China will conduct offshore drilling operations to assess hydrate resource potential this spring; and South Korea will drill for hydrates off its coast this coming fall. Following the initial results of its assessment program, India plans a gas-hydrate production test in 2008.

A growing international consortium of companies and government agencies led by Chevron drilled several wells in the Gulf of Mexico in 2005. Potential sites are currently being evaluated for the next phase of the consortium's program, with drilling operations beginning as early as mid-2007.

Long considered an opportunity for the distant future, gas hydrate is now rapidly emerging as a potential commercial resource.
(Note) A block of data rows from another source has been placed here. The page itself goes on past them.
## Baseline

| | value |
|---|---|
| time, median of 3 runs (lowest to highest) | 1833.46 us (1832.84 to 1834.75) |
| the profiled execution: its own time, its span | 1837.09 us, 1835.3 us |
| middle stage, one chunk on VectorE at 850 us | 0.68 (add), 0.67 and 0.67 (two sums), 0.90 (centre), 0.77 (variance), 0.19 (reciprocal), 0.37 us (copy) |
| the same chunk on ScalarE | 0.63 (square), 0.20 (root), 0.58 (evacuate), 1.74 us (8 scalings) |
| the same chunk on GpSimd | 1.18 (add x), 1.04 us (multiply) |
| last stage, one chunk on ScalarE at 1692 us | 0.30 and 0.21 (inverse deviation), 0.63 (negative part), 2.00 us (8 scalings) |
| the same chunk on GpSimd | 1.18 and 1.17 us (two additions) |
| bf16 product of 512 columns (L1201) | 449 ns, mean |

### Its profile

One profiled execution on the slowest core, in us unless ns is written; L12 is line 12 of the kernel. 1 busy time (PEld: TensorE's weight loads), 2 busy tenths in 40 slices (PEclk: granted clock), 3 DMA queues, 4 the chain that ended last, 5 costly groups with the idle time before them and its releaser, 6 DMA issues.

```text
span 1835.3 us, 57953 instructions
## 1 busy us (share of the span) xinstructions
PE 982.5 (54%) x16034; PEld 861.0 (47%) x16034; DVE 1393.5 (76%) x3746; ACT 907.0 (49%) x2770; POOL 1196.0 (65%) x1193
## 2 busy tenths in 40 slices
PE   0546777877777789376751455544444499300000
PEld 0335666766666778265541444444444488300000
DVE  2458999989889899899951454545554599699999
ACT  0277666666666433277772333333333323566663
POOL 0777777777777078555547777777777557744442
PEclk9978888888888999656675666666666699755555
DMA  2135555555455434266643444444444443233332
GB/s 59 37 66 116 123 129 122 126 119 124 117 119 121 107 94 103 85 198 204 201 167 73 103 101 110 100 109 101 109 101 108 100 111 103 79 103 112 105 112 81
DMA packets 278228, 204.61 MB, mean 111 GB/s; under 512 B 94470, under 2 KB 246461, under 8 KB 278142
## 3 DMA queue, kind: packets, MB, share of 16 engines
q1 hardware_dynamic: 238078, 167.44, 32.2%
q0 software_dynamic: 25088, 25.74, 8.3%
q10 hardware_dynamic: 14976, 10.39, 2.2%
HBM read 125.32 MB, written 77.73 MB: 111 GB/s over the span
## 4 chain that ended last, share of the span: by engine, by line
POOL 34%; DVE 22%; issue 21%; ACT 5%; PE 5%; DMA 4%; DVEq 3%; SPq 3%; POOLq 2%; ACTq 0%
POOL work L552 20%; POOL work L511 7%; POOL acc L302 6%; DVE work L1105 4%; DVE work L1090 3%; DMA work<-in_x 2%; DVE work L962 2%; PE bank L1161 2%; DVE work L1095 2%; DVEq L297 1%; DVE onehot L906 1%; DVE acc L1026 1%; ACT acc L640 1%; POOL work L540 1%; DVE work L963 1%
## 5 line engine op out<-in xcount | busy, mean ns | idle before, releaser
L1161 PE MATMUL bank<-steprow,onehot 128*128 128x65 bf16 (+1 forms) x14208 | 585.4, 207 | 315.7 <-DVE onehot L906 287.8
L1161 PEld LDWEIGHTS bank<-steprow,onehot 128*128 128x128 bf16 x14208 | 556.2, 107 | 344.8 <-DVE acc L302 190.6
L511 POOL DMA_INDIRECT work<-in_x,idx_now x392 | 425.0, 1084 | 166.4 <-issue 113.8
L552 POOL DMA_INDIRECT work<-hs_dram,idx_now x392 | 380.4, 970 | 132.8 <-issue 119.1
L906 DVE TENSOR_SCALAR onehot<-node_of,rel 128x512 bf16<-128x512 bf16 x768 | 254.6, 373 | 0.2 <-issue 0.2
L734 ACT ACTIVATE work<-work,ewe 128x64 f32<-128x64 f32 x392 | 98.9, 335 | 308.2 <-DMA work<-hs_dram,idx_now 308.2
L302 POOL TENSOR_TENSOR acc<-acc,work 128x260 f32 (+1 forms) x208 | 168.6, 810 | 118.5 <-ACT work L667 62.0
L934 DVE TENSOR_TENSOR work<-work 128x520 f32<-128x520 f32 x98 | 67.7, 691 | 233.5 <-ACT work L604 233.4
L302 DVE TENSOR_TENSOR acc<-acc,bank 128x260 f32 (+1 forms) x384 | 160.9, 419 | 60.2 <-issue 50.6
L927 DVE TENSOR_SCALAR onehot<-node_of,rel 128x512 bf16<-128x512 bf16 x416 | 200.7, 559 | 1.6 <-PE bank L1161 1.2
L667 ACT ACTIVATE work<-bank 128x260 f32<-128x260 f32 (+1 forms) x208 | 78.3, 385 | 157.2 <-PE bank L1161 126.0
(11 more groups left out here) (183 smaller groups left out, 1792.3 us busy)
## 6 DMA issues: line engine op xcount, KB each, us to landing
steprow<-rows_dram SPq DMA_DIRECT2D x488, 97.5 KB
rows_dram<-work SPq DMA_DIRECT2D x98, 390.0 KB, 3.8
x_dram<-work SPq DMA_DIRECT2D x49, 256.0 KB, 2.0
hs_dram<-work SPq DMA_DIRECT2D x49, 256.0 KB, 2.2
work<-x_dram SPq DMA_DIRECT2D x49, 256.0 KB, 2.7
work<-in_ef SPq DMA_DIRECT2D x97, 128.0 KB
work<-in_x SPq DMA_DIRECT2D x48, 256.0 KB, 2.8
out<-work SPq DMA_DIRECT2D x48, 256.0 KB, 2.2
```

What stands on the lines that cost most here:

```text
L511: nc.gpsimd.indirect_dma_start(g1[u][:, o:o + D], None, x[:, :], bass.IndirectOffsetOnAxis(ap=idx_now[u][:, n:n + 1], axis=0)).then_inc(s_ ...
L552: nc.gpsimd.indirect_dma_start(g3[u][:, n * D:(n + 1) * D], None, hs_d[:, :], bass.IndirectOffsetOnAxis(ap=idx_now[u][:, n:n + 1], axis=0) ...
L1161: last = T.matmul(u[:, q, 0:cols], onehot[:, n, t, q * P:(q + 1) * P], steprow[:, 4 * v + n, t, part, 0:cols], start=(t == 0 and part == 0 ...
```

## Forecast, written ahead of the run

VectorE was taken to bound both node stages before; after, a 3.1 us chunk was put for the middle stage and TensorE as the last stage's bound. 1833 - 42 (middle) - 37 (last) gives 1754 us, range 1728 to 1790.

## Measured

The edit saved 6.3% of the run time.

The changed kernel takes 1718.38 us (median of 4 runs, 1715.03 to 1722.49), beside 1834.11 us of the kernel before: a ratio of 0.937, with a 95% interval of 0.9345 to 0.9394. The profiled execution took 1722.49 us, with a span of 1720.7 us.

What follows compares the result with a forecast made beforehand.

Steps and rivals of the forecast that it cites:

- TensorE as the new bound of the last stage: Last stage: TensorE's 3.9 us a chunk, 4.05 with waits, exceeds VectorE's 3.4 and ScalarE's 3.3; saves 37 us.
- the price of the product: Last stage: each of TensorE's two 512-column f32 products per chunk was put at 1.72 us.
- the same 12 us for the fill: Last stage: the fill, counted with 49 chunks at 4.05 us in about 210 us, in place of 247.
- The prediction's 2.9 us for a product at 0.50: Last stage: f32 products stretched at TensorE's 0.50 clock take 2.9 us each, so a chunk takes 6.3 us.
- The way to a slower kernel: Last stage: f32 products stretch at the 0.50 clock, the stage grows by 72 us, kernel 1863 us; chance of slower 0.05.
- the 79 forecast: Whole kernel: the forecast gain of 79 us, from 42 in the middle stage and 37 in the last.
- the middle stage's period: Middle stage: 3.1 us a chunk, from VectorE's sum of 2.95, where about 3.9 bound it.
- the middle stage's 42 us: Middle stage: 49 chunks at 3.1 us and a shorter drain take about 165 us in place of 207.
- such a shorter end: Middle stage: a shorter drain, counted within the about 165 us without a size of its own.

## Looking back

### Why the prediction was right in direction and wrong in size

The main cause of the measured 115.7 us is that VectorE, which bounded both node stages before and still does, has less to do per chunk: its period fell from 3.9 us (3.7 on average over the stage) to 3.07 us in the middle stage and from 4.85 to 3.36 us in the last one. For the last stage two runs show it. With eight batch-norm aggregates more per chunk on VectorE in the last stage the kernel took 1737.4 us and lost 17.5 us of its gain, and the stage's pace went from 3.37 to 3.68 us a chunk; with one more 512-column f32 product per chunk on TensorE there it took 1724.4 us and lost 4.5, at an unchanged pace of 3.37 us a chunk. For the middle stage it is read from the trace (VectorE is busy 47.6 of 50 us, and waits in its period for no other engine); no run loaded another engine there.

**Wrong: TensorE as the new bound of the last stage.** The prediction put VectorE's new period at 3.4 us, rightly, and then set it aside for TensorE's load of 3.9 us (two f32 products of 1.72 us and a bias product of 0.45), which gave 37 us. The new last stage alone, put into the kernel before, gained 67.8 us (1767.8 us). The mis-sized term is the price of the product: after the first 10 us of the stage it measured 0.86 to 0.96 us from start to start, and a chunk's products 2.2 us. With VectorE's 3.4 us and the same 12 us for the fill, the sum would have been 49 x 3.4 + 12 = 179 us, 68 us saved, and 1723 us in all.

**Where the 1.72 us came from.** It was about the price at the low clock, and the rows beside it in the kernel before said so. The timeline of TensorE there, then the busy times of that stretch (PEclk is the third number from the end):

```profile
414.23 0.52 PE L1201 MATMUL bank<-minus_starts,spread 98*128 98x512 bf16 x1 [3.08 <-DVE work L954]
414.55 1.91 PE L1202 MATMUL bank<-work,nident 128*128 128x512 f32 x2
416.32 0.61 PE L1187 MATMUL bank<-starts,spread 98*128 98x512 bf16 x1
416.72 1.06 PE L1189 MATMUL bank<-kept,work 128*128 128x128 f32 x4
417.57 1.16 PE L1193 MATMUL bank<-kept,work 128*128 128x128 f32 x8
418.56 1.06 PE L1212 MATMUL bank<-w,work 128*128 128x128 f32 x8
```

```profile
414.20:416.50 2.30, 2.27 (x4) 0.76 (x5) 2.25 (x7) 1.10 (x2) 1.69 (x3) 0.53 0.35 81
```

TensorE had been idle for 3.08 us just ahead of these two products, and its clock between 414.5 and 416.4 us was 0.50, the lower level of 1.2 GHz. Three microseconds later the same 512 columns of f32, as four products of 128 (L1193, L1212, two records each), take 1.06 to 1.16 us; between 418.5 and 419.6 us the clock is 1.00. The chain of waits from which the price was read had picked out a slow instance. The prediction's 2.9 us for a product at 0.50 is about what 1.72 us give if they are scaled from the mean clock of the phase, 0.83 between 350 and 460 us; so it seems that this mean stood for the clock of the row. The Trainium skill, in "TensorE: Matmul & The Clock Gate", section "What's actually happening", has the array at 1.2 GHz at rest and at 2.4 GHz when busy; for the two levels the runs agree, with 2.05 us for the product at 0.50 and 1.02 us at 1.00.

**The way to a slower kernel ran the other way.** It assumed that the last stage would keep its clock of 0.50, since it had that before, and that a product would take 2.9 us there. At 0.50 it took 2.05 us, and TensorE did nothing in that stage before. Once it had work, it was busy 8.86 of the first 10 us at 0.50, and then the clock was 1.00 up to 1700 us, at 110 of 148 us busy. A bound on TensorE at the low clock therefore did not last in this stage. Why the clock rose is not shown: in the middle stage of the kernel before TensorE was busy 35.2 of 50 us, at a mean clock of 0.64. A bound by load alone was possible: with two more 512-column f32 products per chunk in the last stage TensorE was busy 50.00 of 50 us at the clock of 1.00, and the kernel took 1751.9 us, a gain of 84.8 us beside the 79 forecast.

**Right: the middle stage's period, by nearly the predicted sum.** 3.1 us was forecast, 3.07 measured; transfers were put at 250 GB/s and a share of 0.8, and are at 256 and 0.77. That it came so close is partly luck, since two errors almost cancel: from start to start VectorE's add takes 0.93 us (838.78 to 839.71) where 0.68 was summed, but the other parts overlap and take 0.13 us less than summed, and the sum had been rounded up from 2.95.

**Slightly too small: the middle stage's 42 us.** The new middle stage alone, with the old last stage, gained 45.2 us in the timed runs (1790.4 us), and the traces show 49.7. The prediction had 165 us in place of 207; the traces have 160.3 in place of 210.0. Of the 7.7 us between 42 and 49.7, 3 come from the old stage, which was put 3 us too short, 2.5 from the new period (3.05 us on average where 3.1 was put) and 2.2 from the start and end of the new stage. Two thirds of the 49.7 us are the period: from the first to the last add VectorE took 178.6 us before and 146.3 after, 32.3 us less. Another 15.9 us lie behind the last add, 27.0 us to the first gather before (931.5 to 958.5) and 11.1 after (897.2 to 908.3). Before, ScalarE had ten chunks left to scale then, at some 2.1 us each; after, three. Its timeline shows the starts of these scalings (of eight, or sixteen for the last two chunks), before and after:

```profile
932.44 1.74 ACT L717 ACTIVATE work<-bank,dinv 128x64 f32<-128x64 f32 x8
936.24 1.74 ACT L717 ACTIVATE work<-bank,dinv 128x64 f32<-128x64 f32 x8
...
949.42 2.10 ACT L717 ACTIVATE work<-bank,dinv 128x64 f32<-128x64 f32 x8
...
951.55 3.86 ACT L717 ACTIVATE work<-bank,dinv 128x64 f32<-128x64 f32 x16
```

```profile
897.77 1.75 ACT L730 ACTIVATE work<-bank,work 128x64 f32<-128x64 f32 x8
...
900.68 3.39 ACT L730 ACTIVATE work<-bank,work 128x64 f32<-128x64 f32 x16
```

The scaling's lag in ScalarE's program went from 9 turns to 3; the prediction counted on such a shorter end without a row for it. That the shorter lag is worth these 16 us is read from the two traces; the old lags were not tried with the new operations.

Operators in the Gulf of Mexico need to be aware of the gas potential from hydrates on their leases to assess their value properly. There are abundant opportunities for industry participation in these evaluation efforts. M



Arthur H. Johnson is president of Kenner, Louisiana-based Hydrate Energy International and retired from Chevron where he co-wrote the company's Gulf of Mexico program in 1995 for gas-hydrate studies. Michael A. Smith is U.S. Minerals Management Service team leader for geoscience operations in the Gulf of Mexico.